A. Analysis of LPS induced COX-1, COX-2, and α-tubulin protein levels in RAW264.7 cells with representative western blots for Bauer ketone 23 individually and in combination with E. angustifolia fraction 3. N=3 for each blot. B. Semi-quantitative representation of the blots from Figure 8A. Bars represent mean percent of media + DMSO + LPS control ± standard error. Lipopolysaccharide induced COX-2 protein from 4.8 ± 2.8% average for the media + DMSO control to 100 ± 12.0% average for the media + DMSO + LPS control. There was no significant LPS effect for the media + DMSO control with COX-1 (95.4 ± 3.3% of control average) or α- tubulin (103.9 ± 7.3% of control average) on protein level compared to the media + DMSO + LPS control. Quercetin was used as a positive control at 100 µM for the reduction of LPS induced COX-2 protein 53.0 ± 15.7% of control. Quercetin did not significantly affect LPS induced COX-1 (95.5 ± 2.2% of control average) or α-tubulin (91.8 ± 9.7 of control average). * and ** are representative of p<0.05 and p<0.01 when compared to media + DMSO + LPS control.

Figure 9

Lipopolysaccharide induced COX-2 activity in RAW264.7 cells treated with E. angustifolia fraction, enhanced fraction, and chemically synthesized Bauer alkylamide 11 and ketones 23. The black bars represent COX-2 activity levels after induction of cells with 1 µg/ml LPS and treatment (n = 3).
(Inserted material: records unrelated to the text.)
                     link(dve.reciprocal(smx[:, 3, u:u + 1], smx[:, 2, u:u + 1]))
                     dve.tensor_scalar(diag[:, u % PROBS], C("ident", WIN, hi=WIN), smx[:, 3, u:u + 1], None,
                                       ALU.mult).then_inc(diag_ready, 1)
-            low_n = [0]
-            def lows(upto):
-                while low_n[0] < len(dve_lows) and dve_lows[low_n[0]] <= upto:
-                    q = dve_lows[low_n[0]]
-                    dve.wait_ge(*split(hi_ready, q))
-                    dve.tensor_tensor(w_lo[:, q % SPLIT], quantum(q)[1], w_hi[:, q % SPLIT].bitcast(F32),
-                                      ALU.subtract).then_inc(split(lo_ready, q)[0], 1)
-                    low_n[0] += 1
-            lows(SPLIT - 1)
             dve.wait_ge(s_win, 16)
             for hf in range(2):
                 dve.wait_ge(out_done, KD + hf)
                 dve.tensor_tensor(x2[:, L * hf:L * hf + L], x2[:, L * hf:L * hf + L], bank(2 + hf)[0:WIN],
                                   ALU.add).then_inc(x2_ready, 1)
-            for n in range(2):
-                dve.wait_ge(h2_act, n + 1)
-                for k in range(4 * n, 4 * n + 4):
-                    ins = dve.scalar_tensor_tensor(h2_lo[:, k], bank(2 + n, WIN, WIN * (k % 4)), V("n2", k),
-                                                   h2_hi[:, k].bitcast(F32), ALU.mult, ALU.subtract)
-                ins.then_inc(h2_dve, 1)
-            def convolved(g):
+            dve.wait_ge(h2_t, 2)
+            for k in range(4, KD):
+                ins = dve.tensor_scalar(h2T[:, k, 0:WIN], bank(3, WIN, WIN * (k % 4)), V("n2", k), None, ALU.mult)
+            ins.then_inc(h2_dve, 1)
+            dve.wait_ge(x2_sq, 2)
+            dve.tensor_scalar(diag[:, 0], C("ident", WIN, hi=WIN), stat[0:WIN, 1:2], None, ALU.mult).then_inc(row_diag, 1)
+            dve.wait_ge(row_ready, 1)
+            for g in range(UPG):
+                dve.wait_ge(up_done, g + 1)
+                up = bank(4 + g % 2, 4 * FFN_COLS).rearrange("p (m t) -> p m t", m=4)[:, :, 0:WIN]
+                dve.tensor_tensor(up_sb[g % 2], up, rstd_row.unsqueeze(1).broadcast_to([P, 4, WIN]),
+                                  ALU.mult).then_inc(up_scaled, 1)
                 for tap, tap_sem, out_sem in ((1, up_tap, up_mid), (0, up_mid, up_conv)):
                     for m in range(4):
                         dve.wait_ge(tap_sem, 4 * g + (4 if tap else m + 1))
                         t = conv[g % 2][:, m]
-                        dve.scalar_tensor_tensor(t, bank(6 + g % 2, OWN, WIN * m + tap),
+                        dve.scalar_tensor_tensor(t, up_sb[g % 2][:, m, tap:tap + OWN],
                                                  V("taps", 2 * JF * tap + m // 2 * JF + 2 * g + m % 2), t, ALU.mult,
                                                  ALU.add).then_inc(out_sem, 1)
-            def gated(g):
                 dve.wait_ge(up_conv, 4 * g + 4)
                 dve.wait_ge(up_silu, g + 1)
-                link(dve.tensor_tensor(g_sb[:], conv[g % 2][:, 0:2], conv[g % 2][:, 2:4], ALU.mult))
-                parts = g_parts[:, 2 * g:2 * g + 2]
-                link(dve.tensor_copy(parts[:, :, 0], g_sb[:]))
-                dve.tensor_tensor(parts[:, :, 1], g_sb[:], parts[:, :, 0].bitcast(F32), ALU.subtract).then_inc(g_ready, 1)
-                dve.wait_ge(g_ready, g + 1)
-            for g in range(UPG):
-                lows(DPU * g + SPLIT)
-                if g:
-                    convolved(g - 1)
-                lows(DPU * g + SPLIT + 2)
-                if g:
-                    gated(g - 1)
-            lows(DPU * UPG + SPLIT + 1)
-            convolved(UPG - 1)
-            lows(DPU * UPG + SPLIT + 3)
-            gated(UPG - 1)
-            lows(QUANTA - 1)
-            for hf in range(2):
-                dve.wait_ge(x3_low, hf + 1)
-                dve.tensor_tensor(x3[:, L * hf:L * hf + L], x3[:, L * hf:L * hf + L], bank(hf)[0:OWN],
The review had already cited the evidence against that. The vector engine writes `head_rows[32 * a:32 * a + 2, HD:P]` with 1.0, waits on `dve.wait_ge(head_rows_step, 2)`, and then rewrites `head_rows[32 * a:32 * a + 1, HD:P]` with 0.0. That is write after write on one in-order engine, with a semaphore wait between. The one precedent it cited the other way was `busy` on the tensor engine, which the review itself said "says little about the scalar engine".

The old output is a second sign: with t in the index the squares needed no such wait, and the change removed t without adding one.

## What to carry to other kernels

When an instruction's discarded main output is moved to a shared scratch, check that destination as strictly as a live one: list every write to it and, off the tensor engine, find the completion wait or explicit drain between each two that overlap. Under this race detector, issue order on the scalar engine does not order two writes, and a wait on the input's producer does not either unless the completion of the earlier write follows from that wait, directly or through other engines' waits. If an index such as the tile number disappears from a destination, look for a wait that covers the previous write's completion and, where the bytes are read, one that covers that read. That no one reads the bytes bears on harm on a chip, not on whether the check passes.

All treatments with added LPS were compared to a media + DMSO + LPS control that was set at 100 % COX-2 activity (5.8 nmol/min/ml). The treatments without LPS were compared to the media + DMSO control set at 100 % COX-2 activity (2.4 nmol/min/ml) identifying no significant differences. Quercetin was used as a positive control for both studies and showed significant inhibition of COX-2 activity (p<0.0001). * and ** are representative of p<0.05 and p<0.01. Each bar represents % of control ± standard error.